New infections nationwide also surged, and this is worrying Health CS Kagwe, who said: “In the past few days we have observed an upsurge in the number of positive cases.”
Kiambu, Machakos, Kajiado and Nakuru are among the counties with the biggest increases. Kiambu saw more than a 60 percent increase — between July 1 and July 6, the county recorded 125 cases. This number shot to 207 from July 6 to yesterday. The country also recorded 189 new cases bringing the total to 10,294.
Hospitalisations have risen so much that intensive care units are full.
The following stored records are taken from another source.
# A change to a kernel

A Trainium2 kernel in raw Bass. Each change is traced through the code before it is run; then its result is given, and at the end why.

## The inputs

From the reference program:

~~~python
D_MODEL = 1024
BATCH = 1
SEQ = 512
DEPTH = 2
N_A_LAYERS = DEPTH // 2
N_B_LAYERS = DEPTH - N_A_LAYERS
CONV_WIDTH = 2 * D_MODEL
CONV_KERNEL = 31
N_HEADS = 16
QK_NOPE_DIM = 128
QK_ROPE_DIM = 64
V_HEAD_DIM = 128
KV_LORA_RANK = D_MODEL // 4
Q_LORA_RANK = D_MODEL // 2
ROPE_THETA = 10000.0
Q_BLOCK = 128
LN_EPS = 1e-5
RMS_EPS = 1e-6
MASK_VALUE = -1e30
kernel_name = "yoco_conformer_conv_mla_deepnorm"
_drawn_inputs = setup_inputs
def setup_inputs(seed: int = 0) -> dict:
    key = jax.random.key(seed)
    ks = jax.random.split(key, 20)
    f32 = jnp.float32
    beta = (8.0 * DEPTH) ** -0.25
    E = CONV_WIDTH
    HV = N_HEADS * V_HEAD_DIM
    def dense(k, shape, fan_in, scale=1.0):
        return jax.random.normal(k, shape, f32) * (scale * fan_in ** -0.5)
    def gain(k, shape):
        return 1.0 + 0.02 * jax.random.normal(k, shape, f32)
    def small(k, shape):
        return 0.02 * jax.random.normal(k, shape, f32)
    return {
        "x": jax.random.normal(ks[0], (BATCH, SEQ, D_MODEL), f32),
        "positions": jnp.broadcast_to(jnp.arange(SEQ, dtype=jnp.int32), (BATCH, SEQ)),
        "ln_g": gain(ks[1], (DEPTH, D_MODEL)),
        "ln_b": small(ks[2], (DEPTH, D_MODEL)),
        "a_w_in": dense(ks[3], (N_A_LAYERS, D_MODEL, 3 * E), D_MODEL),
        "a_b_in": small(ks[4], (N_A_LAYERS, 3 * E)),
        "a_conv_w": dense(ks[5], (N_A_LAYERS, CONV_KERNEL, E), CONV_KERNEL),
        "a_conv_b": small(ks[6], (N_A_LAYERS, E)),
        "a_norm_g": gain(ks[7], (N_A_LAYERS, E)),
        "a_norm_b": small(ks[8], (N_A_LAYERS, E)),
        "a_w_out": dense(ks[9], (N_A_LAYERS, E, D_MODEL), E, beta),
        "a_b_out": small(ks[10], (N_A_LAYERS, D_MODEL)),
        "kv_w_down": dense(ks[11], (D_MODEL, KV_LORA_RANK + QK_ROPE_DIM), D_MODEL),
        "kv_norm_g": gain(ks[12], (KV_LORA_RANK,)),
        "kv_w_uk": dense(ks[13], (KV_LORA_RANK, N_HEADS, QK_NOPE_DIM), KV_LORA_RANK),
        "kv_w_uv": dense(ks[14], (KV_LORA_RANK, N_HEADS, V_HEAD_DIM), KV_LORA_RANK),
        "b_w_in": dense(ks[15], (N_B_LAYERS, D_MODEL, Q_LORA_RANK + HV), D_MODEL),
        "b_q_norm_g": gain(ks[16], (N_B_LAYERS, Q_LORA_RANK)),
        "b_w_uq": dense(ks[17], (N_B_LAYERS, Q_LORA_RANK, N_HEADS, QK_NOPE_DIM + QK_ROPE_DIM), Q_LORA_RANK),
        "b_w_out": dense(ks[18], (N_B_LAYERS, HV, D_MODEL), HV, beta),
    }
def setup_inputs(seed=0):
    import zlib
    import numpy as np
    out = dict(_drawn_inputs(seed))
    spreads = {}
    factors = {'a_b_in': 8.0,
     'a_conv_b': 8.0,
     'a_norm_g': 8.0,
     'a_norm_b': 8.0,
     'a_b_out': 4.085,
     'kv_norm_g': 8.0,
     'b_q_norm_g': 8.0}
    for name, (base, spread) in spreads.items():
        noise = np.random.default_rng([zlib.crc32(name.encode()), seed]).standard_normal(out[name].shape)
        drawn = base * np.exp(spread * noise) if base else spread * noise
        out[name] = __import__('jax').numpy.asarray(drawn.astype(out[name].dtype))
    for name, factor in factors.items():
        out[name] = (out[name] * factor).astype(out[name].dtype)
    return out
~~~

The government instituted a lockdown of certain areas and limiting movement in and out of Nairobi but when those measures were gradually lifted, health experts warned of seeing spikes in new coronavirus infections because some of the counties have done little to improve their readiness to look after patients.
Likening lockdowns to a switch, Amref global CEO Gitahi Githinji said they are not an off-button but one that can be dimmed or brightened depending on factors such as the readiness of the health system.
Mr Kagwe is now relying on contract-tracing, an effective method of infections control where one sick person identifies all those that he was in contact with and they are tracked.
However, even the CS agrees this is tasking and labour-intensive — you must have people to call and walk to the thousands of suspected cases for a period of 14 days.
Spooked by the stigma around Covid-19, people suspected of having exposed others have listed fake numbers.
The ministry is therefore adopting web-based data management which is linked to the medical records. Mr Kagwe said the 229 teams used in contact-tracing in the counties are being trained on how to use the tool.
Even so, the process of getting the samples from the ground to the lab has been a logistical nightmare.
For instance, the samples have to be refrigerated and in media where, in case there are viruses in the blood, they do not die before they get to the lab.
The labs for running the tests are in selected health and research facilities, and therefore teams had to be dispatched to pick the samples and then ferry them to these labs.
This, among many other reasons, is why the country has only managed to test slightly more than 216,000 when they should have run more than a million tests by now.
The Ministry of Health has procured rapid-response vehicles at a cost of Sh102 million from money that Kenya got from the World Bank. The Nairobi metropolitan area which comprises Kajiado, Kiambu, Machakos and Murang’a will get three vehicles. Migori, Nyeri, Uasin Gishu, Nakuru, Taita Taveta, Busia and Elgeyo Marakwet and Kisii will also get vehicles.
Mr Kagwe did not reveal what criteria was used to choose who gets a vehicle but they share characteristics — closeness to the borders with truck drivers (Busia and Migori); closeness to Nairobi which is the epicentre of the virus and has very elaborate transport system (Kajiado, Kiambu, Machakos and Murang’a); dense population, on the highway and hosting major health facilities that can test the samples or look after severely sick patients (Nyeri, Uasin Gishu, Kisii, Nakuru); fragile health systems(Taita Taveta and Elgeyo Marakwet).